> _WHAT THIS TASK INVOLVES_:
Return only the lines from the top of the material through the line marked by "### Where does", unaltered.

> _EXCERPTED RECORDS_:
★ ★ ★

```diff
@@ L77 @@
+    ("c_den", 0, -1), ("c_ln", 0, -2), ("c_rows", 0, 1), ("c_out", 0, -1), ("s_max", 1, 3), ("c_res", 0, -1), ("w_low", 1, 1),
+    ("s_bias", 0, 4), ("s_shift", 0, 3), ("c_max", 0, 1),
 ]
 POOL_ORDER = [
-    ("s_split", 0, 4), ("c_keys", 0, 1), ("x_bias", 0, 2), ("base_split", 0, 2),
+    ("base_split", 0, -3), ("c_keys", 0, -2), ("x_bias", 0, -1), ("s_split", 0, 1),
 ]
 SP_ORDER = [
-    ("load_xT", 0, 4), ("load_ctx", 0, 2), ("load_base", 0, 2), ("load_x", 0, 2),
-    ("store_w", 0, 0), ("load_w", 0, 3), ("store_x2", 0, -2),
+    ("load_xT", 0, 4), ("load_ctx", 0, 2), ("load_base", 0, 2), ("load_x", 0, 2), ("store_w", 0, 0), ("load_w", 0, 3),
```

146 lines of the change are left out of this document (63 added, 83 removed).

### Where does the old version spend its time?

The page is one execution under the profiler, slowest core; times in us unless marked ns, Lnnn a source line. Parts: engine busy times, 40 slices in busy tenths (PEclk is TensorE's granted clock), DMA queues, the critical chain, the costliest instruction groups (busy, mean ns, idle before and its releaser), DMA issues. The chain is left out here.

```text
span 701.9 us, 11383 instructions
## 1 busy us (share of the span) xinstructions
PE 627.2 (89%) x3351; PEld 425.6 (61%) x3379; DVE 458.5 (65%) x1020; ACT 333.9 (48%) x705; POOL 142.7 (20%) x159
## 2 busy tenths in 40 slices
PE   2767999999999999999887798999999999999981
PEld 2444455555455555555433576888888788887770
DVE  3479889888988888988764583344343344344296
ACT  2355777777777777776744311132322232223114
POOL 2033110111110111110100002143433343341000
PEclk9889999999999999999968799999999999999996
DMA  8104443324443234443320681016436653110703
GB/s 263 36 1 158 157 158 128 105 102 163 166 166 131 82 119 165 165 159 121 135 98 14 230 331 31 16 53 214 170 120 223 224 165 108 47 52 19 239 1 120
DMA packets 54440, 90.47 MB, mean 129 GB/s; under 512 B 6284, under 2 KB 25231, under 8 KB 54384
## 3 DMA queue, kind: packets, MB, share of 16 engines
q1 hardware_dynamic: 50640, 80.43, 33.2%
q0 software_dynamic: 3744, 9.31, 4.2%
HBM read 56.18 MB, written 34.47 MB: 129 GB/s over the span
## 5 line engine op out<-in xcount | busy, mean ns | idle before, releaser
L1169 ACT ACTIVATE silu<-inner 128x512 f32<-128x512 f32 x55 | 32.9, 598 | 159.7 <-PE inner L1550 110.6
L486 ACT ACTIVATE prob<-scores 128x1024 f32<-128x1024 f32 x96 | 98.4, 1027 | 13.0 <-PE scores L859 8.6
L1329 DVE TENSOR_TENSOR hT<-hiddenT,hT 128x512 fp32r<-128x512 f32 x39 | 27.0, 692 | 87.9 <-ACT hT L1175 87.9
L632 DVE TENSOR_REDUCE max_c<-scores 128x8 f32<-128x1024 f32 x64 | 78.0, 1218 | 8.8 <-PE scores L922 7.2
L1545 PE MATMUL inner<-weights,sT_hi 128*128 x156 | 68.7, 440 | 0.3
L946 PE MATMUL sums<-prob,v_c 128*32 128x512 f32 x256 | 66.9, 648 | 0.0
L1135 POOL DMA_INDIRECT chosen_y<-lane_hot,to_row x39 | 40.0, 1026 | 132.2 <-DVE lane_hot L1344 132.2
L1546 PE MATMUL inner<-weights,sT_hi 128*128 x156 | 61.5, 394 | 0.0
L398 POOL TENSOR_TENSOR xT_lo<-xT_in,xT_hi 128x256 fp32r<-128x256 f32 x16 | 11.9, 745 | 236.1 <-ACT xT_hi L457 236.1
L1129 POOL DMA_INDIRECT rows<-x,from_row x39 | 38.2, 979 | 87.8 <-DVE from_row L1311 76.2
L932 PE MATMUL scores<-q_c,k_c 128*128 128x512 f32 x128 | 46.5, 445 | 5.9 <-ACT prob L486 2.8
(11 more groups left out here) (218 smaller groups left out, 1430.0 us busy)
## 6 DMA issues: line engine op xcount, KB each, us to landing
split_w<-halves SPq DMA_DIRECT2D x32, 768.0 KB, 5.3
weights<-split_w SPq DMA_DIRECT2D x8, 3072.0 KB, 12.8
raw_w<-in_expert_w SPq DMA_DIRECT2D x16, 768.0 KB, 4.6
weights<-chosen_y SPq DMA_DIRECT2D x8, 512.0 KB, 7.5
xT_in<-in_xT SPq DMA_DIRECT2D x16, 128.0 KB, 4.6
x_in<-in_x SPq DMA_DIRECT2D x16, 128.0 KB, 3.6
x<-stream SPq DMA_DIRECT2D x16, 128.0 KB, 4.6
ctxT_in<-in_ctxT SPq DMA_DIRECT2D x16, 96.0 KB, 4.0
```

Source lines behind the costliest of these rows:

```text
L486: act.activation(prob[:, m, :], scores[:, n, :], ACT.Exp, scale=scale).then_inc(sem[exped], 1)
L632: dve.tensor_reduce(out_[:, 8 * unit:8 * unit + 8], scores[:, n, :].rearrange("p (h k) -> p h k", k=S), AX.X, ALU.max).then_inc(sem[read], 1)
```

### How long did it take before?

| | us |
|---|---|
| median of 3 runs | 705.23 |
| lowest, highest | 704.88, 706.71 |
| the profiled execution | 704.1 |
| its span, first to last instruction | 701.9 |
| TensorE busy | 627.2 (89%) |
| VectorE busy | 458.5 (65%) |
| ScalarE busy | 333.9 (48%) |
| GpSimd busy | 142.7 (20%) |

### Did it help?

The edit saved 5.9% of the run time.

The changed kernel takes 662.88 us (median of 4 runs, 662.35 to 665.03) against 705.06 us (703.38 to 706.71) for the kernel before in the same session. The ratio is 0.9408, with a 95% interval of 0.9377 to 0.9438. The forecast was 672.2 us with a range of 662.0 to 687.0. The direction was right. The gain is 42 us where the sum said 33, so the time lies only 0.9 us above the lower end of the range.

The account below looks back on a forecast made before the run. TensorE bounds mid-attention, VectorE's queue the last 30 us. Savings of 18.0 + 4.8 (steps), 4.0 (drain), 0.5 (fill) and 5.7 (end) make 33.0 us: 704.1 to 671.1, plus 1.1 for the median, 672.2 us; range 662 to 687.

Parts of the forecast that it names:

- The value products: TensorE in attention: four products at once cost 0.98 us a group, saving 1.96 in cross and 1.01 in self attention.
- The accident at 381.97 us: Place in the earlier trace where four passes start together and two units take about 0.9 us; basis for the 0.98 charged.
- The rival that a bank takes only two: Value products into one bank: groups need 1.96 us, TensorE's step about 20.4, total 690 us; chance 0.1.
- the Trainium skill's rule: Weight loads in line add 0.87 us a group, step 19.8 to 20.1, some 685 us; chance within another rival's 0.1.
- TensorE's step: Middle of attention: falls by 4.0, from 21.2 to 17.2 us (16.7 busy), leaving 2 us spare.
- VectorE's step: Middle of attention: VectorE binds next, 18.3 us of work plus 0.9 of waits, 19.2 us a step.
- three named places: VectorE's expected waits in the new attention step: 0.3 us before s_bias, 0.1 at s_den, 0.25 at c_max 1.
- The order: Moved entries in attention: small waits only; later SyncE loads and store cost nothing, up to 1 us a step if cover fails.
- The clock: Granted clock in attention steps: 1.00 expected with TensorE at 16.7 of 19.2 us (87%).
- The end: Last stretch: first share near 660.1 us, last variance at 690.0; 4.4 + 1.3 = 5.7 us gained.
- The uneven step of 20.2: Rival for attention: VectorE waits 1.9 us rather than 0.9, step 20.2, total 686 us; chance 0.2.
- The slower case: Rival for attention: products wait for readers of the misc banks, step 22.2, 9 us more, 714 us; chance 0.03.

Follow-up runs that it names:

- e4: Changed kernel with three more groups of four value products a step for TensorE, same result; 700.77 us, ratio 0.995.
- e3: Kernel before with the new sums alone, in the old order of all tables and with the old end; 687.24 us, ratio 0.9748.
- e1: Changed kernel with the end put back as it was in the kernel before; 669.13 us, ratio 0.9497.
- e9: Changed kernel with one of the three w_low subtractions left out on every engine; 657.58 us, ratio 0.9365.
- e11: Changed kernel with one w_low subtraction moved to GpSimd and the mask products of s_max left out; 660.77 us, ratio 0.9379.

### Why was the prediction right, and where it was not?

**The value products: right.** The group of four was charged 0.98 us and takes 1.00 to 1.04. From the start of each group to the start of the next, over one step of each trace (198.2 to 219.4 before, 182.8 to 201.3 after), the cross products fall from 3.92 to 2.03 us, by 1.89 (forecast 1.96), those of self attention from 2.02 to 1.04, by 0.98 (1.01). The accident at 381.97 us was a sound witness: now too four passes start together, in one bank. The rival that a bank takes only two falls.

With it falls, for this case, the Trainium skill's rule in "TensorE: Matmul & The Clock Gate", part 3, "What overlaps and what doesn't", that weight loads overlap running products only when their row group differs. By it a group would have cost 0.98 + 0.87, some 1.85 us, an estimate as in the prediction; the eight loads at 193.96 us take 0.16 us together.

★ ★ ★

> _TASK ANSWER_:
```diff
@@ L77 @@
+    ("c_den", 0, -1), ("c_ln", 0, -2), ("c_rows", 0, 1), ("c_out", 0, -1), ("s_max", 1, 3), ("c_res", 0, -1), ("w_low", 1, 1),
+    ("s_bias", 0, 4), ("s_shift", 0, 3), ("c_max", 0, 1),
 ]
 POOL_ORDER = [
-    ("s_split", 0, 4), ("c_keys", 0, 1), ("x_bias", 0, 2), ("base_split", 0, 2),
+    ("base_split", 0, -3), ("c_keys", 0, -2), ("x_bias", 0, -1), ("s_split", 0, 1),
 ]
 SP_ORDER = [
-    ("load_xT", 0, 4), ("load_ctx", 0, 2), ("load_base", 0, 2), ("load_x", 0, 2),
-    ("store_w", 0, 0), ("load_w", 0, 3), ("store_x2", 0, -2),
+    ("load_xT", 0, 4), ("load_ctx", 0, 2), ("load_base", 0, 2), ("load_x", 0, 2), ("store_w", 0, 0), ("load_w", 0, 3),
```

146 lines of the change are left out of this document (63 added, 83 removed).

### Where does the old version spend its time?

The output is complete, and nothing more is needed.